Peraí! Eu disse “sem maiores emoções”? Se uma tia-avó com enxaquecas, familiares acidentados, irmãos desaparecidos e telefones celulares fora de área não representam nenhuma emoção para mim, só posso estar ficando louca mesmo!

Pois é, o final de semana não foi nada básico. Muitas emoções. Ruins, diga-se de passagem. Tudo bem que nem coloquei a cara pra fora da janela. Não, não foi o frio que se abateu por aqui somente, mas também as aflições que nos faziam correr no primeiro segundo de cada toque de cada telefonema, à espera de notícias: da tia-avó, dos familiares acidentados, do irmão n° 1 e ou do irmão n° 2. Nem o sambinha esperto no A Gosto de Deus, convite da Dô, me fez querer entrar na roda… E neste tempinho, nada com um cinema em casa!

E foram dois filmes legaizinhos:

Edukators

(Título original: Die Fetten Jahre sind vorbei)
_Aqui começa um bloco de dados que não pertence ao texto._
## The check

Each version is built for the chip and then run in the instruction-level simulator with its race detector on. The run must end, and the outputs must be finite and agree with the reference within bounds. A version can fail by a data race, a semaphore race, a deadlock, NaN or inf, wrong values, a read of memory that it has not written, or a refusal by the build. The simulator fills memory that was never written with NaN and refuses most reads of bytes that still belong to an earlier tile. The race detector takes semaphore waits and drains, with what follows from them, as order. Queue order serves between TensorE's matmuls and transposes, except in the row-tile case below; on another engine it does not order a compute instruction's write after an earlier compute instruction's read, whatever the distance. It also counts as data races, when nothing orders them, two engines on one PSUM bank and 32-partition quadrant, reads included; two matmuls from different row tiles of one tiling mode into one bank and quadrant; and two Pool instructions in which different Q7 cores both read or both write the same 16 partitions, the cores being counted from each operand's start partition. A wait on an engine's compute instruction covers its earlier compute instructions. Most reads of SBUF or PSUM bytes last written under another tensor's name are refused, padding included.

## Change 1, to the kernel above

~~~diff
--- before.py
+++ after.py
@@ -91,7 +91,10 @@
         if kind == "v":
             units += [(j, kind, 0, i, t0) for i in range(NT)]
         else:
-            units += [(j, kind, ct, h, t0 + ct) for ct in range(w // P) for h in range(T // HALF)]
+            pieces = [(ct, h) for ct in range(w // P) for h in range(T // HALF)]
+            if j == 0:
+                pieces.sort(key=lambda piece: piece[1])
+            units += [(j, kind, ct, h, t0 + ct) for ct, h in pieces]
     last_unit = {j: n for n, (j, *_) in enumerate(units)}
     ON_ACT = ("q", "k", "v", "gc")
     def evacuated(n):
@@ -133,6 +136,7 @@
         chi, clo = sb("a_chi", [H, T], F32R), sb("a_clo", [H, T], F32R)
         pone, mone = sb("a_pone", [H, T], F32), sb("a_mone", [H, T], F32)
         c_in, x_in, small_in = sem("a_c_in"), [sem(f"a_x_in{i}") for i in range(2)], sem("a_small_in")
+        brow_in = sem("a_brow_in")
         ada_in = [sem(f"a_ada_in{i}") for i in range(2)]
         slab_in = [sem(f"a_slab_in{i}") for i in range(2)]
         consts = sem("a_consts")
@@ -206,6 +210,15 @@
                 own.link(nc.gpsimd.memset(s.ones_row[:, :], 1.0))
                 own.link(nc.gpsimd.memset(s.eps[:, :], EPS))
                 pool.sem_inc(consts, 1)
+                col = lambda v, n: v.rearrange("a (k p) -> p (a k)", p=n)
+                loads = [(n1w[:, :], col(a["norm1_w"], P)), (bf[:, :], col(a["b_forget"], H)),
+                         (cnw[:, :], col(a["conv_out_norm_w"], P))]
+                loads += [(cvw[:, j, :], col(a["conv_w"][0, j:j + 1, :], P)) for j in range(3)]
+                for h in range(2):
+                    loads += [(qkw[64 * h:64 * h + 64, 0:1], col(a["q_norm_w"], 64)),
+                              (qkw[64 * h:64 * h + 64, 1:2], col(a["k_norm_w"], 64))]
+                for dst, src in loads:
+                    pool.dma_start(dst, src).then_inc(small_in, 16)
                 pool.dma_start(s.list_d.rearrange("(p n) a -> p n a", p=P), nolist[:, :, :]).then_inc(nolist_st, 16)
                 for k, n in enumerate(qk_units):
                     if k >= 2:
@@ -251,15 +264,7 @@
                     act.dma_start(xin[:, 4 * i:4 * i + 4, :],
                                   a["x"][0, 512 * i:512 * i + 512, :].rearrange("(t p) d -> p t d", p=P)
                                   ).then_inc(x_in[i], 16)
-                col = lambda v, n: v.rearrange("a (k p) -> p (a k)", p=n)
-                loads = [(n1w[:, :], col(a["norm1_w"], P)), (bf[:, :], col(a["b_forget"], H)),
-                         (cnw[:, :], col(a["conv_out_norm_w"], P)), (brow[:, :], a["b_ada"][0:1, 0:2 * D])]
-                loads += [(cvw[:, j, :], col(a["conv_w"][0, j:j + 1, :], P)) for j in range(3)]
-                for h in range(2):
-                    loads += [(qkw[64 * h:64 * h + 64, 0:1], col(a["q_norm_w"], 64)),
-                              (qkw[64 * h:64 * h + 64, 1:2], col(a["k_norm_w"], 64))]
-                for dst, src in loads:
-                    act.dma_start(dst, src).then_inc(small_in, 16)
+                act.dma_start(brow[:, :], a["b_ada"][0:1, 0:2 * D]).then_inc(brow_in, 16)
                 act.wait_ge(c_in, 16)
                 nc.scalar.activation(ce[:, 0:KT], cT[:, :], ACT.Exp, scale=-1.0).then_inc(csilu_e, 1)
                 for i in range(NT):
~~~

Para mim a melhor surpresa deste filme foi me deparar com Daniel Brühl, o brilhante ator de Adeus Lênin (que se você ainda não viu, está perdendo tempo, pois simplesmente é um dos melhores filmes que já assisti na minha vida, sem exagero). Isto sem contar, é claro, com o desenrolar da história, que é sempre surpreendente, uma emoção atrás da outra, e o final então… (Bem, não posso contar aqui, né!) A trilha sonora também é um detalhe à parte, e a paisagem então… Aff! De tirar o fôlego! Só adianto que o filme é sobre uma dupla de rebeldes contemporâneos, que expressam sua indignação de forma pacífica: eles invadem mansões, trocam móveis e objetos de lugar e espalham mensagens de protesto. Interessou? Pois é, assista, vá na fé, que eu recomendo!

Cafundó

Aluguei este filme no escuro. Vi que era com o como personagem principal Lázaro Ramos e com a direção de Paulo Betti e aluguei. Nunca tinha ouvido falar, ninguém me disse nada, ao contrário do Edukators, que o mocinho da locadora de pronto me disse que era “muito, muito bom”. Então, o Cafundó é um filme assim… assim… Não sei explicar. É até interessante, a história é bem diferente, é adaptação de um livro, que conta a história de vida de Nhô João de Camargo. Preto Velho milagreiro, ele viveu no Brasil no final do Século XIX e início do Século XX em Sorocaba, interior do estado de São Paulo. Como a maioria dos filmes nacionais, achei um pouco lento, e a edição meio estranha, principalmente do princípio até quase a metade do filme, mas para quem curte a história do país deste período, e a cultura negra africana, é bem bacana. E ah! A fotografia é cuidadosa, mostrando lugares maravilhosos! Resumindo: recomendo só pra quem estiver a fim de assistir mesmo, se prender aos detalhes, e pessoas que gostam de tudo isso que falei.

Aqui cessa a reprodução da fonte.